What are the advantages and disadvantages of a very flexible (versus a less flexible) approach for regression or classification? Under what circumstances might a more flexible approach be preferred to a less flexible approach? When might a less flexible approach be preferred?

Less flexible

(+) gives better results with few observations
(+) simpler inference: the effect of each feature can be more easily understood
(+) fewer parameters, faster optimisation

(-) performs poorly if observations contain highly non-linear relationships

More flexible

(+) gives better fit if observations contain non-linear relationships

(-) can overfit the data providing poor predictions for new observations

Q6¶

Describe the differences between a parametric and a non-parametric statistical learning approach.
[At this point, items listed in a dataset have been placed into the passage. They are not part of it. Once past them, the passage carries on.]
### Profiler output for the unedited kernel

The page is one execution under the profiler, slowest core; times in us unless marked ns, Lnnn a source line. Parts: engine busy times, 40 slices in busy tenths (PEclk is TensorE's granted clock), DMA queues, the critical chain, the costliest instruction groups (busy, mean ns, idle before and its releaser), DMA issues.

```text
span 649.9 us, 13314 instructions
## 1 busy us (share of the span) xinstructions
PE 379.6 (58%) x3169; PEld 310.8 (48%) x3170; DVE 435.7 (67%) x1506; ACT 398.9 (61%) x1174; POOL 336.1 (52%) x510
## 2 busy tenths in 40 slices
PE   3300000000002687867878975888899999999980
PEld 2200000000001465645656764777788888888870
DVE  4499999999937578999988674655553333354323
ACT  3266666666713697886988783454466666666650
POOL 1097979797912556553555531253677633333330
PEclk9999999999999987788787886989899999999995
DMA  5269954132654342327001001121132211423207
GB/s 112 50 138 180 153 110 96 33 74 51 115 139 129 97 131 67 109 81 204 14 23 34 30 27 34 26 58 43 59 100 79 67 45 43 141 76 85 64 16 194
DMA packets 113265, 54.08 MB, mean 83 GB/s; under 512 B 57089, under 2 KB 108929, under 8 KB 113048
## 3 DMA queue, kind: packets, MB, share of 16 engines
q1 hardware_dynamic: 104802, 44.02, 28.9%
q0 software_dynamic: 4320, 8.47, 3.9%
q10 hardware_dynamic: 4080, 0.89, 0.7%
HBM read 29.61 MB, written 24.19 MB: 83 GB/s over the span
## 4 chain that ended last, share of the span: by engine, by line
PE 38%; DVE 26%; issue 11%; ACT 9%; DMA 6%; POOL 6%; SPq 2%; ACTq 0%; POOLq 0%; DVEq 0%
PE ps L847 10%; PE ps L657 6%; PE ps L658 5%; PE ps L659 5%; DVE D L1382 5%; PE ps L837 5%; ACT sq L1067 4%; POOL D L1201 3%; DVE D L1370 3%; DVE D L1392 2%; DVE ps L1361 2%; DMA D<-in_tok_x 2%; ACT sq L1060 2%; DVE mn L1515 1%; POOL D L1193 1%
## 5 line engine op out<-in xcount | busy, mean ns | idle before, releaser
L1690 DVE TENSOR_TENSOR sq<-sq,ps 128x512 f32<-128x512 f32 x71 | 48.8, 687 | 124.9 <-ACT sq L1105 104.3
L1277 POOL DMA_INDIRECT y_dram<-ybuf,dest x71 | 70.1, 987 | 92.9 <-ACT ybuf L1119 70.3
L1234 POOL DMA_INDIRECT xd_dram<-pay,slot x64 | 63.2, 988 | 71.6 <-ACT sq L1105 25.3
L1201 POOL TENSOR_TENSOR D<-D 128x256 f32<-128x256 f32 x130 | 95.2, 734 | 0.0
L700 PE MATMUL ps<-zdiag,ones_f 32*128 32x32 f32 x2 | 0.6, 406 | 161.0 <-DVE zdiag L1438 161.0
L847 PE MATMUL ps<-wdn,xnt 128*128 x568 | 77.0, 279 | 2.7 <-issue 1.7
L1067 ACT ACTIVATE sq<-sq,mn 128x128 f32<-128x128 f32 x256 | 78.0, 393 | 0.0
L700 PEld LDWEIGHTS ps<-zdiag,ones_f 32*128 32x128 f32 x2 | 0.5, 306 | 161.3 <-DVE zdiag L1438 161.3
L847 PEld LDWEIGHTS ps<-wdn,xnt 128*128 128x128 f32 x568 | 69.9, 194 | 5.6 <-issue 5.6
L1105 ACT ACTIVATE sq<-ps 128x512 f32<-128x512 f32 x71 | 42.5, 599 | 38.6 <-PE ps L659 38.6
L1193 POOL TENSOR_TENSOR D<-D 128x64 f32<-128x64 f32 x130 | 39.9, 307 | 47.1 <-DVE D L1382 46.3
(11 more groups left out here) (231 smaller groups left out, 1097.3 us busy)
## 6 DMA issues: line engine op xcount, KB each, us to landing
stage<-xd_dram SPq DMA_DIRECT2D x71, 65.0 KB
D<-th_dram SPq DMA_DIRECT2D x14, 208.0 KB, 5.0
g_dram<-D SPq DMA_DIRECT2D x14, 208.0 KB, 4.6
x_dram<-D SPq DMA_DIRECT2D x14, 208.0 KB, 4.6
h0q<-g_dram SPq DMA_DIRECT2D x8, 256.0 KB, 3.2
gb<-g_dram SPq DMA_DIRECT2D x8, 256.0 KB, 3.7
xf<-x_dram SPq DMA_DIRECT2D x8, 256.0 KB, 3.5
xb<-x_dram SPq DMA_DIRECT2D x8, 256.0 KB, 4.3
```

What are the advantages of a parametric approach to regression or classification (as opposed to a non-parametric approach)? What are its disadvantages?
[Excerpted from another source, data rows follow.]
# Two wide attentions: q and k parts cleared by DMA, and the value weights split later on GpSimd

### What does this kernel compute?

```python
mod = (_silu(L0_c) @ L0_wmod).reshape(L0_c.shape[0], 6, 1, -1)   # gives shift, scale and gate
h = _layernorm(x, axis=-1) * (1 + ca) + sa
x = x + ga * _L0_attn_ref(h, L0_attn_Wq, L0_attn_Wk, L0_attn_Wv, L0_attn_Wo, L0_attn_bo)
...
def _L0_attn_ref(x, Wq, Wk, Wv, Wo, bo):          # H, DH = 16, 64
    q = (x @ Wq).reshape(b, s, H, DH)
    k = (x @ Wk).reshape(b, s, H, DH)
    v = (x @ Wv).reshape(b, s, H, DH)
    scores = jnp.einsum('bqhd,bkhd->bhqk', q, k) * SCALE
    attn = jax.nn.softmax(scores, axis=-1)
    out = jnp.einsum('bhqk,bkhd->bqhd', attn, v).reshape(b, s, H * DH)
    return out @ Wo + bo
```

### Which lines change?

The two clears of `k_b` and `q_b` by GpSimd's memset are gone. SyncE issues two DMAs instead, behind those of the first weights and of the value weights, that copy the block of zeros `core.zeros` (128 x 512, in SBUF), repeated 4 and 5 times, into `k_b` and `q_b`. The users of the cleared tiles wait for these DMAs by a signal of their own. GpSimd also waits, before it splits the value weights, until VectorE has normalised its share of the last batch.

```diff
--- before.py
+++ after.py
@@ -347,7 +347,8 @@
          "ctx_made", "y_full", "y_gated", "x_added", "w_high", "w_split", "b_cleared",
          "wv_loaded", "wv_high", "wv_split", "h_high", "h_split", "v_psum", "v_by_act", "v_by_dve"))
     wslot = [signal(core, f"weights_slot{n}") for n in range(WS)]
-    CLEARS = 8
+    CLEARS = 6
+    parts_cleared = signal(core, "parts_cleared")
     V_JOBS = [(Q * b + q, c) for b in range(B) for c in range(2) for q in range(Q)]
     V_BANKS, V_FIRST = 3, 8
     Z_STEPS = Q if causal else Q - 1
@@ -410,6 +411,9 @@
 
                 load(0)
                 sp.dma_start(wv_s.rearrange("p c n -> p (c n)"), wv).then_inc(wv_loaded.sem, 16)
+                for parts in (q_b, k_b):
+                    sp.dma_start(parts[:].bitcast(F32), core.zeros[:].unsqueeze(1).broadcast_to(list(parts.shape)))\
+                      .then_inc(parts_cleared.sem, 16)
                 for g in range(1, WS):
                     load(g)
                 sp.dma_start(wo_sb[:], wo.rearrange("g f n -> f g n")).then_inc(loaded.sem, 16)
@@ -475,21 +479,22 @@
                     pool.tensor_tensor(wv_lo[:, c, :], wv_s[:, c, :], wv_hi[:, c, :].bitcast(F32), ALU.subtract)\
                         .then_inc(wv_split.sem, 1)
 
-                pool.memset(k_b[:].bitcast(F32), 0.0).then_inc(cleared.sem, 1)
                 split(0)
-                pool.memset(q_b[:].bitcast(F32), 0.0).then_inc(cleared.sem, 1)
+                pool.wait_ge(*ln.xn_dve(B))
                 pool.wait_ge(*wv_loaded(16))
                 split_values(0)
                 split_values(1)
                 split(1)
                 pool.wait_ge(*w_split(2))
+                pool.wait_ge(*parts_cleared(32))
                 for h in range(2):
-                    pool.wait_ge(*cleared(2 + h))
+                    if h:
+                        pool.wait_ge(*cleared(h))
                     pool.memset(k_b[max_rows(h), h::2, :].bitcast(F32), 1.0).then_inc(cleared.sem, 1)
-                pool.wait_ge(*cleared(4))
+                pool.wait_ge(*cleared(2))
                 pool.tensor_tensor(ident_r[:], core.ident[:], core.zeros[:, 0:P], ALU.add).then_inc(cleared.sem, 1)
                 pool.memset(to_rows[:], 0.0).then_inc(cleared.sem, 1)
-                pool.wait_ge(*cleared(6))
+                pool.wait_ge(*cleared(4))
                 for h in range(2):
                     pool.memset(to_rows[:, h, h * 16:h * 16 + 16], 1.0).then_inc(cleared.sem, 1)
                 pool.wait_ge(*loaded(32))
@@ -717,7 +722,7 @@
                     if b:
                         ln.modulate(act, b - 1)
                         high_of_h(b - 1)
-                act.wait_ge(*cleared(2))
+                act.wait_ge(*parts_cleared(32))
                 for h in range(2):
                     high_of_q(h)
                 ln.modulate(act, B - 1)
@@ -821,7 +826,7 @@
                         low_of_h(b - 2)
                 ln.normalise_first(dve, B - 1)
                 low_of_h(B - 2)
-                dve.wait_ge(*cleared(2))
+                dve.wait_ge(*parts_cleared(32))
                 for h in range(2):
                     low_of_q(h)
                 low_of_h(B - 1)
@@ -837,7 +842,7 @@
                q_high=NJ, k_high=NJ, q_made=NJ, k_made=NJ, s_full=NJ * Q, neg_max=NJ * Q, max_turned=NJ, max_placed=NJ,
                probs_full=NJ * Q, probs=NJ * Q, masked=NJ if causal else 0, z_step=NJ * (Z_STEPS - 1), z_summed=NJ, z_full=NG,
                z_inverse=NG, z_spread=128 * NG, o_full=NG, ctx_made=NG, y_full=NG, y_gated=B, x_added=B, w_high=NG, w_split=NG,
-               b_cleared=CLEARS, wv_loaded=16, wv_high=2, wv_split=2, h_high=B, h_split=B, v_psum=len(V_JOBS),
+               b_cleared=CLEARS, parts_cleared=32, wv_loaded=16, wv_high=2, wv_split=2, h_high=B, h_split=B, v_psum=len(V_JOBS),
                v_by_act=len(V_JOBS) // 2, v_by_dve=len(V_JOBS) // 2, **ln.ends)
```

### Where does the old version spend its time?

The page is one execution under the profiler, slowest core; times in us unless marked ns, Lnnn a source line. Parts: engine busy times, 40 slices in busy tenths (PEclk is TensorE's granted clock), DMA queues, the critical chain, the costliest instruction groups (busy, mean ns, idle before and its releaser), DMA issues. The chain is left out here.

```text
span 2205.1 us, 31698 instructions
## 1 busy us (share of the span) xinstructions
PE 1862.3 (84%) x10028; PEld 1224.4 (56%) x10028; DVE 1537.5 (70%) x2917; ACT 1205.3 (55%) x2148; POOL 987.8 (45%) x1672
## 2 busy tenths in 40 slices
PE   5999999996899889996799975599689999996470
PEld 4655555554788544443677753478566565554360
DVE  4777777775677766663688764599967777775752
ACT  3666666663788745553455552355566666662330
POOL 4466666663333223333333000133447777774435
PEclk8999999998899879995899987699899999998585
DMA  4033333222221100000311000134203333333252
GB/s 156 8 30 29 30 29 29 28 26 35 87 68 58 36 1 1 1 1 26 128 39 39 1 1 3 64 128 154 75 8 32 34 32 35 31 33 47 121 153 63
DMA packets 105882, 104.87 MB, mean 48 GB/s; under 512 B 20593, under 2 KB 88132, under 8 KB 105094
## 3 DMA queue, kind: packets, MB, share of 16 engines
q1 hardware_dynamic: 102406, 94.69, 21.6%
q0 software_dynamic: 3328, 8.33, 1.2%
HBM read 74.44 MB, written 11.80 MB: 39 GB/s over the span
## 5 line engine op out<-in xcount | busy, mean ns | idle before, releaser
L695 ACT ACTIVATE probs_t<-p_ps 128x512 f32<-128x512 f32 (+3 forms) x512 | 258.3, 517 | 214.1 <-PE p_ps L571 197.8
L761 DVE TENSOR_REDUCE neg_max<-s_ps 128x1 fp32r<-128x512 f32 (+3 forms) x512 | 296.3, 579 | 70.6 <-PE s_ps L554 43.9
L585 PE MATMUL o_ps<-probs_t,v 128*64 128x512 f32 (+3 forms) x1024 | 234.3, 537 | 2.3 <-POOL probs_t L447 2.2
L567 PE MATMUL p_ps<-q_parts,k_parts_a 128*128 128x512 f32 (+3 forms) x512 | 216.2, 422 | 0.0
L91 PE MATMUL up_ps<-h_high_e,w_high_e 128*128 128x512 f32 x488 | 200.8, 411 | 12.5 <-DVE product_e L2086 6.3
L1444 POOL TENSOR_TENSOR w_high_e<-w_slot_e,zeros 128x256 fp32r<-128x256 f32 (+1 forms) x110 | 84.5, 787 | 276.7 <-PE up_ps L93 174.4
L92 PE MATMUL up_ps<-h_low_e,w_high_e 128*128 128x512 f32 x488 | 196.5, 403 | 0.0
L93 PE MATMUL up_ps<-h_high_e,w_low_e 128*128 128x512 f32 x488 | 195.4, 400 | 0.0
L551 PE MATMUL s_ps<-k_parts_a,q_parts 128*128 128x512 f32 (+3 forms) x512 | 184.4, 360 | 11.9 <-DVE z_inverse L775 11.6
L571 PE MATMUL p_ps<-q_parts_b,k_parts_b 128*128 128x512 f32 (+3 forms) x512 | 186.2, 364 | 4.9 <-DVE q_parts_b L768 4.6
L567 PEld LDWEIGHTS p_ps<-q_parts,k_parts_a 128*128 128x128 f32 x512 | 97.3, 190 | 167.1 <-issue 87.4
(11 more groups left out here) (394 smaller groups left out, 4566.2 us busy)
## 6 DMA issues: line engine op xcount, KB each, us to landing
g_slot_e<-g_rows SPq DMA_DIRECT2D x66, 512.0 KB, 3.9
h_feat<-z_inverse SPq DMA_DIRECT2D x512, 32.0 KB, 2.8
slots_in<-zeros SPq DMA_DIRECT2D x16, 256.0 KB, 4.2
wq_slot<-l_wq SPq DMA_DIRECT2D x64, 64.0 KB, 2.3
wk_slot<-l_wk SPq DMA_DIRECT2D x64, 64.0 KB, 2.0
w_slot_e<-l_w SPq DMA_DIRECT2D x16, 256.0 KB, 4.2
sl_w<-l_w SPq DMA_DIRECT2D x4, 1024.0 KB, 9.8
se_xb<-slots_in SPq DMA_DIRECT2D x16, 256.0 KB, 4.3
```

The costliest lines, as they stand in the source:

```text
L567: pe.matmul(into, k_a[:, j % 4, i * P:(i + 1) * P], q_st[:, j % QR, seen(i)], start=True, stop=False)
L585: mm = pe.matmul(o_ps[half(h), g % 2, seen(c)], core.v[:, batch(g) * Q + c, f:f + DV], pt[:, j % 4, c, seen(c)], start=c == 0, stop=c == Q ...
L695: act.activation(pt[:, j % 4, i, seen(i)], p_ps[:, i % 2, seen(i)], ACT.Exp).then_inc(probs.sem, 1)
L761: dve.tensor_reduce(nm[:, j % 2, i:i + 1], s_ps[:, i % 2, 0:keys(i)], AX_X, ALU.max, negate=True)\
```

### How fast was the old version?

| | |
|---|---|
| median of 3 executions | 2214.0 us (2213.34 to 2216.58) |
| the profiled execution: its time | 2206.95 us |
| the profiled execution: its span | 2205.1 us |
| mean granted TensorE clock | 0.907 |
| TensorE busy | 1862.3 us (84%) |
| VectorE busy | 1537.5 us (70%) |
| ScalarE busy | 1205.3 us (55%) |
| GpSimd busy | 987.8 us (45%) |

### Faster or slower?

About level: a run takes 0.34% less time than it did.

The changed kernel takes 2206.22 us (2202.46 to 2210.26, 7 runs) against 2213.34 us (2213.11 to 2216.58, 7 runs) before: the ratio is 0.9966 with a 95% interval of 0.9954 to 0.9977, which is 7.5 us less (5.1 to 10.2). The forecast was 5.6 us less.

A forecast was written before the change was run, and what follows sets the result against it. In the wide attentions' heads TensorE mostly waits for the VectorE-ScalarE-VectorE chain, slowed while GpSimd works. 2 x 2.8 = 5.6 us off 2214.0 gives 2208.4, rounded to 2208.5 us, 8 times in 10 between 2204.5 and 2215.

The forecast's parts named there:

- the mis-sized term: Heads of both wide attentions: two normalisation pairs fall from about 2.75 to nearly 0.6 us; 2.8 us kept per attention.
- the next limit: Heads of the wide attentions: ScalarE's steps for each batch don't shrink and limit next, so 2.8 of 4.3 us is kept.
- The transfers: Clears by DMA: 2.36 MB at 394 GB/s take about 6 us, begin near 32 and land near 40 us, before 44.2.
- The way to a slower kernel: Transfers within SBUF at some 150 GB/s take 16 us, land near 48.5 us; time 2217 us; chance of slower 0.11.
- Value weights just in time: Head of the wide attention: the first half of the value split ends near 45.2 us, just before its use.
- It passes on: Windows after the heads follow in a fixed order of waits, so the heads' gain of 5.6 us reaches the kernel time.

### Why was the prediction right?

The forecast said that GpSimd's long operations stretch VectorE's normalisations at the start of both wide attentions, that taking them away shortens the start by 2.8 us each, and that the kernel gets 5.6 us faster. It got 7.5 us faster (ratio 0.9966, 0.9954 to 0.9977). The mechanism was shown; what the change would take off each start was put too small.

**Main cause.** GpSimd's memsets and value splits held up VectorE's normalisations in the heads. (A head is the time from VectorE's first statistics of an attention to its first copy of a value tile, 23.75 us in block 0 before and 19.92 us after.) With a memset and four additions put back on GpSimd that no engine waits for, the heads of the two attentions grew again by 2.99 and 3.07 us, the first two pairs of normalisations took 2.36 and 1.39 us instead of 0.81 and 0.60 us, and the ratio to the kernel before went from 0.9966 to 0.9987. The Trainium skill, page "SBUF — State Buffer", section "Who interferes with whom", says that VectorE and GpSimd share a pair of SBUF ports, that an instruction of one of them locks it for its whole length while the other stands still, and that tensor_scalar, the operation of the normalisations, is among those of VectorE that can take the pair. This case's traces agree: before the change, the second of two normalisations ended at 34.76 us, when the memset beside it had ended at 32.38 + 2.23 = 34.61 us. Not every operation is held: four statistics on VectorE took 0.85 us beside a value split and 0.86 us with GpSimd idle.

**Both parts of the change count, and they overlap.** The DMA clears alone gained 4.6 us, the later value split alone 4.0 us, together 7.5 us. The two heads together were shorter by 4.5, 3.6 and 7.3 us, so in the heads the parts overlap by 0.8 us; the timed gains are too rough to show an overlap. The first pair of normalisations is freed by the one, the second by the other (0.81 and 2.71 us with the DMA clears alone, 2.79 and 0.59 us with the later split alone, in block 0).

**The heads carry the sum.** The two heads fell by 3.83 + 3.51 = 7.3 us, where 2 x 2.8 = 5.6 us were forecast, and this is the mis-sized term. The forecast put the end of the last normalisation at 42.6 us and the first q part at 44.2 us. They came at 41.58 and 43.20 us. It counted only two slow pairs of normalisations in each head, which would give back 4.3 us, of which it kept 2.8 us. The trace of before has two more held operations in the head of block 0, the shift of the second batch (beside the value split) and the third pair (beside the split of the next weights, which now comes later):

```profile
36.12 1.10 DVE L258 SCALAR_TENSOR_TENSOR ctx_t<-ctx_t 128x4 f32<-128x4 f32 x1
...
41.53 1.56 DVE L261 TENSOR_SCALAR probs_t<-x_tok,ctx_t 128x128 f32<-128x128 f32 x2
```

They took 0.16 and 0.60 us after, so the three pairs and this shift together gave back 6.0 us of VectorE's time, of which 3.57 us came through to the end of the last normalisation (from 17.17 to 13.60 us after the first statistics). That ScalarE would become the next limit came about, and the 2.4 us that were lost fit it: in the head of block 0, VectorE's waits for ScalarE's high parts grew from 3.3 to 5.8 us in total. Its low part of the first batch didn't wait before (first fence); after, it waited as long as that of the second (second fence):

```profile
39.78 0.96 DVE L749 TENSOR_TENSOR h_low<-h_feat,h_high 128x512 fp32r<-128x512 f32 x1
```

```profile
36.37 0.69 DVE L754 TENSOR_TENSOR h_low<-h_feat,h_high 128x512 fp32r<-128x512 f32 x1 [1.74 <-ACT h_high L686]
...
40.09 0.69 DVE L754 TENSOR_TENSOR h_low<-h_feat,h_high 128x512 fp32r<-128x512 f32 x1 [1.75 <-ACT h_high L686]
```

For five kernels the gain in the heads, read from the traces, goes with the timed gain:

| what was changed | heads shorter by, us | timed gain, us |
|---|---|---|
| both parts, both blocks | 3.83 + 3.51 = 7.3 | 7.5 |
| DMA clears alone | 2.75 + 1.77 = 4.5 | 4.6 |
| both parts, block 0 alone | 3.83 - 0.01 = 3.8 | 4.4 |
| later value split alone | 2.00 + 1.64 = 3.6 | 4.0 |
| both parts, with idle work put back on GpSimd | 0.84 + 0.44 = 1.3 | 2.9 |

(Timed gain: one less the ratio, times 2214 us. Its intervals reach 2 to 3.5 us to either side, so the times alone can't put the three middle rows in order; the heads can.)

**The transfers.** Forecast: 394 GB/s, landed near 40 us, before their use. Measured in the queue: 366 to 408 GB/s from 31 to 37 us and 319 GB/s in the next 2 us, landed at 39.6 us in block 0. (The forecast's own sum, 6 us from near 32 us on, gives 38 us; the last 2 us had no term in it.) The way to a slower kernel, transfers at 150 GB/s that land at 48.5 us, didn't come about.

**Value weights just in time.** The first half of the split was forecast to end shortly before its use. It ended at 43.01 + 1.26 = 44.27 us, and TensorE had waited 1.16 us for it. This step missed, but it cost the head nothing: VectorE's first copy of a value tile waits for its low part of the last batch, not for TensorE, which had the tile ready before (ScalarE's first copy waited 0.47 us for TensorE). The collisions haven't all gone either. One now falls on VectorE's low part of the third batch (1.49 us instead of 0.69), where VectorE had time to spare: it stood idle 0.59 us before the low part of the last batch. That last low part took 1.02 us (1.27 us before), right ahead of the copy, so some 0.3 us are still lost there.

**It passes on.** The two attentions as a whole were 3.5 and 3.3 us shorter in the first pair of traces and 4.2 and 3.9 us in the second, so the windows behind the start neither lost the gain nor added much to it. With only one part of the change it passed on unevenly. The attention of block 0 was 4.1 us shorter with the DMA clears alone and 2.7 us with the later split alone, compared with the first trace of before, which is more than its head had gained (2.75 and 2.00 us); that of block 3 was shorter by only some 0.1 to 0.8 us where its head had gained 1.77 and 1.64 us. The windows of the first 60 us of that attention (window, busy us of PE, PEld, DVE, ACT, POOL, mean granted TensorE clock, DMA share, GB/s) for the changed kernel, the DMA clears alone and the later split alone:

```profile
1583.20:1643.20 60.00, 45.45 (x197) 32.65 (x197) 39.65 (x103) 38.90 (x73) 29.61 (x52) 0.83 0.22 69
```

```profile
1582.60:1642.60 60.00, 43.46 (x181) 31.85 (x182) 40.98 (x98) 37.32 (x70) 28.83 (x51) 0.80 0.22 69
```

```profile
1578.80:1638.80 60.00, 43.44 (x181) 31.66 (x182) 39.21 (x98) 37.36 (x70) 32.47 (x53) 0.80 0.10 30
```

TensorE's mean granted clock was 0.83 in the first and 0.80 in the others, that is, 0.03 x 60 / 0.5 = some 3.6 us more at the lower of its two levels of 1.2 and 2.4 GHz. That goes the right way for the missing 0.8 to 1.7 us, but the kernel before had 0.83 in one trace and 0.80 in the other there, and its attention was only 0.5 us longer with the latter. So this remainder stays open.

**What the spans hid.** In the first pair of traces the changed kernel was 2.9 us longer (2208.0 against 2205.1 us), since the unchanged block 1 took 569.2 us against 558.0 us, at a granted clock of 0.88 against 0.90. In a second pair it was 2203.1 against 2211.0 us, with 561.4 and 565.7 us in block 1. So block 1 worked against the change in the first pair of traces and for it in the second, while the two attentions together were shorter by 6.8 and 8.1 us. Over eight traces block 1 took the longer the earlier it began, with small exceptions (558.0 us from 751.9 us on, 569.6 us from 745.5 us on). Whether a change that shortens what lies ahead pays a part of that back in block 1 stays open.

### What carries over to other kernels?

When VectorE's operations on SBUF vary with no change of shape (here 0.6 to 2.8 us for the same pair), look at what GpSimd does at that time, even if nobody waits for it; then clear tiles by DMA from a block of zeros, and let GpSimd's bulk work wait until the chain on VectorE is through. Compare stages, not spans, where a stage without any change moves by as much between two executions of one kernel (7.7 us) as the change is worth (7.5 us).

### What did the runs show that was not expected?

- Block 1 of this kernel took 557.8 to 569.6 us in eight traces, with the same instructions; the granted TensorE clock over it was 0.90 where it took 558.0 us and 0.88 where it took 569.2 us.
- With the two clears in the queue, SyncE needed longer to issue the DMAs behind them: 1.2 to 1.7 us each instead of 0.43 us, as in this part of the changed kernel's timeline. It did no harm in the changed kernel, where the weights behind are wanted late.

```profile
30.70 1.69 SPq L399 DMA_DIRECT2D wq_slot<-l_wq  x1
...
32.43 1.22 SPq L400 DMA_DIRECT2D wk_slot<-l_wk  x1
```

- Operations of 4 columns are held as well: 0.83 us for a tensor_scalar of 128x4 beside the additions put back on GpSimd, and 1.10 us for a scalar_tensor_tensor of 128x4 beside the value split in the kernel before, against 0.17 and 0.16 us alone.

A parametric approach simplifies the problem of estimating the best fit to the training data f(x) by making some assumptions about the functional form of f(x), this reduces the problem to estimating the parameters of the model. A non-parametric approach make no such assumptions and so f(x) can take any arbitrary shape.

The advantage of the parametric approach is that it simplifies the problem of estimating f(x) because it is easier to estimate paramters than an arbitrary function. The disadvantage of this approach is that the assumed form of the function f(X) could limit the degree of accuracy with which the model can fit the training data. If too many parameters are used, in an attempt to increase the models flexibility, then overfitting can occur – meaning that the model begins to fit noise in the training data that is not representive of unseen observations.

In [148]:

import numpy as np
import pandas as pd
import seaborn as sns
import warnings
warnings.filterwarnings('ignore')

Q7¶

The table below provides a training data set containing six observations, three predictors, and one qualitative response variable.

In [50]:

df = pd.DataFrame({'Obs': [1, 2, 3, 4, 5, 6],
                   'X1': [0, 2, 0, 0, -1, 1],
                   'X2': [3, 0, 1, 1, 0, -1],
                   'X3': [0, 0, 3, 2, 1, 1],
                   'Y': ['Red', 'Red', 'Red', 'Green', 'Green', 'Red']})

df

Out[50]:

	Obs	X1	X2	X3	Y
0	1	0	3	0	Red
1	2	2	0	0	Red
2	3	0	1	3	Red
3	4	0	1	2	Green
4	5	-1	0	1	Green
5	6	1	-1	1	Red

Suppose we wish to use this data set to make a prediction for Y when X1 = X2 = X3 = 0 using K-nearest neighbors.

In [55]:

# (a) Compute the Euclidean distance between each observation and the test point,X1 =X2 =X3 =0. 

def euclidian_dist(x):
    """Compute the row-wise euclidean distance
    from the origin"""
    return (np.sum(x**2, axis=1))**0.5

euc_dist = pd.DataFrame({'EuclideanDist': euclidian_dist(df[['X1', 'X2', 'X3']])})
df_euc = pd.concat([df, euc_dist], axis=1)
df_euc

Out[55]:

	Obs	X1	X2	X3	Y	EuclideanDist
0	1	0	3	0	Red	3.000000
1	2	2	0	0	Red	2.000000
2	3	0	1	3	Red	3.162278
3	4	0	1	2	Green	2.236068
4	5	-1	0	1	Green	1.414214
5	6	1	-1	1	Red	1.732051

In [78]:

# (b) What is our prediction with K = 1? Why?  

K = 1
df_euc.nsmallest(K, 'EuclideanDist')

# Our prediction is Y=Green because that is the response value of the 
# first nearest neighbour to the point X1 = X2 = X3 = 0

Out[78]:

	Obs	X1	X2	X3	Y	EuclideanDist
4	5	-1	0	1	Green	1.414214

In [80]:

# (c) What is our prediction with K = 3? Why?  

K = 3
df_euc.nsmallest(K, 'EuclideanDist')

# Red, because majority of the 3 nearest neighbours are Red.

Out[80]:

	Obs	X1	X2	X3	Y	EuclideanDist
4	5	-1	0	1	Green	1.414214
5	6	1	-1	1	Red	1.732051
1	2	2	0	0	Red	2.000000

(d) If the Bayes decision boundary in this problem is highly non-linear, then would we expect the best value for K to be large or small? Why?

Small. A smaller value of K results in a more flexible classification model because the prediciton is based upon a smaller subset of all observations in the dataset.